Here are some examples of in-depth fundamental analysis criteria:
- The study of the economic, token,
- The interaction of the community on the networks,
- The study of the volumes of mentions,
- Quantifying the value of the network
Here are some examples of the type of information you will need to cover by doing an in-depth fundamental analysis. This method of analysis provides a complete view of the fundamentals of a project. You will be able to define the potential of a crypto. Obviously, it requires a little experience and habit to master the tools, method and logic.

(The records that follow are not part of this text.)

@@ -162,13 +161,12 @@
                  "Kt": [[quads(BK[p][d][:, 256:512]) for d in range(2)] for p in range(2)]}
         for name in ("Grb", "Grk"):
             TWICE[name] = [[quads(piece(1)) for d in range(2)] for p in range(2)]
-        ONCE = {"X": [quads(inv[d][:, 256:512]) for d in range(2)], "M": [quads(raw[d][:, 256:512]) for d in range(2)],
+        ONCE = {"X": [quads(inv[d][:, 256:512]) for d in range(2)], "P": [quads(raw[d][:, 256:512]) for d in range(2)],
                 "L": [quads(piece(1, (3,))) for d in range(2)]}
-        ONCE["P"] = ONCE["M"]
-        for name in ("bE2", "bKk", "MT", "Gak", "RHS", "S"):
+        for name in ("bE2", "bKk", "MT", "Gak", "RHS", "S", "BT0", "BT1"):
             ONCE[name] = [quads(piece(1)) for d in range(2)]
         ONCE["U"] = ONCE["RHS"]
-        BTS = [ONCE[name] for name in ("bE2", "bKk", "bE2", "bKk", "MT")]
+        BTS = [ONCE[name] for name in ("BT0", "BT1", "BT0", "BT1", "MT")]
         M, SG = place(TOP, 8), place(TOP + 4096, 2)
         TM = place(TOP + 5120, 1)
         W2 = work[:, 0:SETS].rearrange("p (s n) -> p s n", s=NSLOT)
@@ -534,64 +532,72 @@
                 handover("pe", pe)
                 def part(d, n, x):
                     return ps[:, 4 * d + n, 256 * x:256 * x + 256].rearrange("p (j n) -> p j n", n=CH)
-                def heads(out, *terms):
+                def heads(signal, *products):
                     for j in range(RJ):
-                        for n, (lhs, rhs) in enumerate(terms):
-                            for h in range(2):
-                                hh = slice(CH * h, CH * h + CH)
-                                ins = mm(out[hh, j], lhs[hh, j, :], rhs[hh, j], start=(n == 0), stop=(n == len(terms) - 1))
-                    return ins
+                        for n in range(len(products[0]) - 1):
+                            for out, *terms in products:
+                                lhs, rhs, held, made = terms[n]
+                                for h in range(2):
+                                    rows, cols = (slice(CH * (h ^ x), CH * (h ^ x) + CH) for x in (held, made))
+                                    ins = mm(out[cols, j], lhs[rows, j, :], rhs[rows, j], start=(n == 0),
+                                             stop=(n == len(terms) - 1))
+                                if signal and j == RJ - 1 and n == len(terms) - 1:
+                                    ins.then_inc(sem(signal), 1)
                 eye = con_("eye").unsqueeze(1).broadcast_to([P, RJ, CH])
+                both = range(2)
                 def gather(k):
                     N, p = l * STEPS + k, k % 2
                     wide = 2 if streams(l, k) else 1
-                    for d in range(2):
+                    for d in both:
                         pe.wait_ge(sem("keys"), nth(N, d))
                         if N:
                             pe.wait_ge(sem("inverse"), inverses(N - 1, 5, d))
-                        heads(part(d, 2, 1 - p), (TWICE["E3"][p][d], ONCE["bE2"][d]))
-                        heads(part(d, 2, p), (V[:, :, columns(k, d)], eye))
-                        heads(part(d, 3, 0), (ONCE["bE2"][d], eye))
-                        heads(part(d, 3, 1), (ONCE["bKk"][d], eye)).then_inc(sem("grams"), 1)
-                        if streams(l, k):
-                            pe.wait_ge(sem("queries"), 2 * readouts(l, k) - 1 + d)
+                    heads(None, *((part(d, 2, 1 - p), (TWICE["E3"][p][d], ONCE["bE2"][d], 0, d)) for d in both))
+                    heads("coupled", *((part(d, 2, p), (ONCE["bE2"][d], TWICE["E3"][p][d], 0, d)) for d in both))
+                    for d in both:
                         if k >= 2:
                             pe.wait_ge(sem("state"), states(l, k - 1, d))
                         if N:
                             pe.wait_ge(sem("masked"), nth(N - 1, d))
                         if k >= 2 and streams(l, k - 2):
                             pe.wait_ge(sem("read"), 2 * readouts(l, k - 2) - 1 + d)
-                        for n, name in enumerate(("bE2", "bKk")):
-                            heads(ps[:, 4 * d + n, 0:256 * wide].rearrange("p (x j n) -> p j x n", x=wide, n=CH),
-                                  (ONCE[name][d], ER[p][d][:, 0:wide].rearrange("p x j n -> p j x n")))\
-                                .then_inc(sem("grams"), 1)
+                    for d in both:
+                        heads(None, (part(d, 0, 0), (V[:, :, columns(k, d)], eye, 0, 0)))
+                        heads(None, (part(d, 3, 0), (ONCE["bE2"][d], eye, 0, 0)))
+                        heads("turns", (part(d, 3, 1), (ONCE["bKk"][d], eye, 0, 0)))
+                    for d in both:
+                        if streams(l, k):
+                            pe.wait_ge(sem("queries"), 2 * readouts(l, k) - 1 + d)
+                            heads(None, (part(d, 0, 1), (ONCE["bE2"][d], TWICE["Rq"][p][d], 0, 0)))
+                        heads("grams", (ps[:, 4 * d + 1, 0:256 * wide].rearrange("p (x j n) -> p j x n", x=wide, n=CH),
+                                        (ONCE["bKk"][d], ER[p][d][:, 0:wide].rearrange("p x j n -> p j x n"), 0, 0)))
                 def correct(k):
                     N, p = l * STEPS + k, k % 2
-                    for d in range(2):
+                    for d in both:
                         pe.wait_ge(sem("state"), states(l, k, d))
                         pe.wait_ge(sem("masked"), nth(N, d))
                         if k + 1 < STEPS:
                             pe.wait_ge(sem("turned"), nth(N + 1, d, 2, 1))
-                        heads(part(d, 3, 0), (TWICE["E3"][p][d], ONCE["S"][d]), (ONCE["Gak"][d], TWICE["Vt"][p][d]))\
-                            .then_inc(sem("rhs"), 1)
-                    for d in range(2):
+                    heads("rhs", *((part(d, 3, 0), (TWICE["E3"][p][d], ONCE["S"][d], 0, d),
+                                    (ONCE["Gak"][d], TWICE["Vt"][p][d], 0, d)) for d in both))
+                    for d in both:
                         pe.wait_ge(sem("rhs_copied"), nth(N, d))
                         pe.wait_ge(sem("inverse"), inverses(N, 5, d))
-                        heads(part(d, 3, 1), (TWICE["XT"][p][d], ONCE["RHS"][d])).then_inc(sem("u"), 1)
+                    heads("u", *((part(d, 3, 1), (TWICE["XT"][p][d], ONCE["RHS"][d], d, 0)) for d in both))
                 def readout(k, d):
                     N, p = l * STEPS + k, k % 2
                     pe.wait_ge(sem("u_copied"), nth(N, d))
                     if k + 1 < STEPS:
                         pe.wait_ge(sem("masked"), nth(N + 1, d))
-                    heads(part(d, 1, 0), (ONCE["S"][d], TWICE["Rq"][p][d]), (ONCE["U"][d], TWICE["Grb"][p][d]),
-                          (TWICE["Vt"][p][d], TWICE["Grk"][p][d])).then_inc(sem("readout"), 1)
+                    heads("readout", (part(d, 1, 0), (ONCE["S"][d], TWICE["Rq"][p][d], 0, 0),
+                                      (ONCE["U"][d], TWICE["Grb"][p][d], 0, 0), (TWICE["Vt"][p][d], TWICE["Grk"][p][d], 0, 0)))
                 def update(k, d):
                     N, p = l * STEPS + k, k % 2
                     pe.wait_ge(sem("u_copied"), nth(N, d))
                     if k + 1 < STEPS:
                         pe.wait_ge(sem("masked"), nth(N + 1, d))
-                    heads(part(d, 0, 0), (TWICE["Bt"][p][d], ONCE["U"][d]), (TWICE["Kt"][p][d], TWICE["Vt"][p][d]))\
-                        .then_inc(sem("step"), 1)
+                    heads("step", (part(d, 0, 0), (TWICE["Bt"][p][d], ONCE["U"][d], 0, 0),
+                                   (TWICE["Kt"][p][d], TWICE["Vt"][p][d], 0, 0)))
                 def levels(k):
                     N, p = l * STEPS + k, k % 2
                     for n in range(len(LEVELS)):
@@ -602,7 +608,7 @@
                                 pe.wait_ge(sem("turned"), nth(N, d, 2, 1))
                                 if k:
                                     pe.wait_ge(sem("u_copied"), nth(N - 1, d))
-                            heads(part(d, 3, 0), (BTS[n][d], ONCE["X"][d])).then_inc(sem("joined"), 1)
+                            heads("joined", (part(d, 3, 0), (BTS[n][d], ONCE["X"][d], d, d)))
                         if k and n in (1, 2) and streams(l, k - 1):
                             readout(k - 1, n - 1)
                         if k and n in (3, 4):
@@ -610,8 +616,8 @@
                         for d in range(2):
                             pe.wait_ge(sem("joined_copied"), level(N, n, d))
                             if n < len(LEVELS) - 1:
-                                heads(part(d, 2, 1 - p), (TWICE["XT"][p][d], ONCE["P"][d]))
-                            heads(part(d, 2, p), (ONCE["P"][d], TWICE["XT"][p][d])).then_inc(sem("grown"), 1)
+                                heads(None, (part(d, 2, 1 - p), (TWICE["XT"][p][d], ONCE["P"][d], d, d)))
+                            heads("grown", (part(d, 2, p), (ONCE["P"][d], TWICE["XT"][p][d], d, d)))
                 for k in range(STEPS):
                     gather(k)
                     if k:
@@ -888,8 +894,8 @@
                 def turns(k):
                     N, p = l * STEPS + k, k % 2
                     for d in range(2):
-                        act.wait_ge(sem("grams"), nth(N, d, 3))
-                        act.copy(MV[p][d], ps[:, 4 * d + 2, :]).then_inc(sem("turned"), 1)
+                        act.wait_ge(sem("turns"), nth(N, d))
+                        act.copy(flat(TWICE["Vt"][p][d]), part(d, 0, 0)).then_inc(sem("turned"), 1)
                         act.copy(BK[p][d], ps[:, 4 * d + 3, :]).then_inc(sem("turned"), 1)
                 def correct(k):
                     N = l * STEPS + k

You don’t have to be a math crack, or an expert in data processing, let alone be a trading genius. Of course, if you know the technical analysis it can only be complementary! However, by being a trader/investor with traditional methods, you will miss datamade transparent (searchable) thanks to the blockchain and valuable during your analyses.
Investing in cryptocurrencies is never a trivial act. A euphoric end to 2017 may have led. Some new entrants believe that it was enough to invest in cryptocurrencies to have a very rapid return. This is not the case. And the current period in the world of cryptocurrencies since the beginning of 2018. Bitcoin entered into its 4th Bear Market. It reminds everyone that there are essential criteria to take into account before investing in a cryptocurrency.
This article presented you with the 4 basic factors to consider when investing in a cryptocurrency. Don’t hesitate to react in comments by giving us the factors you take into account on your side before investing.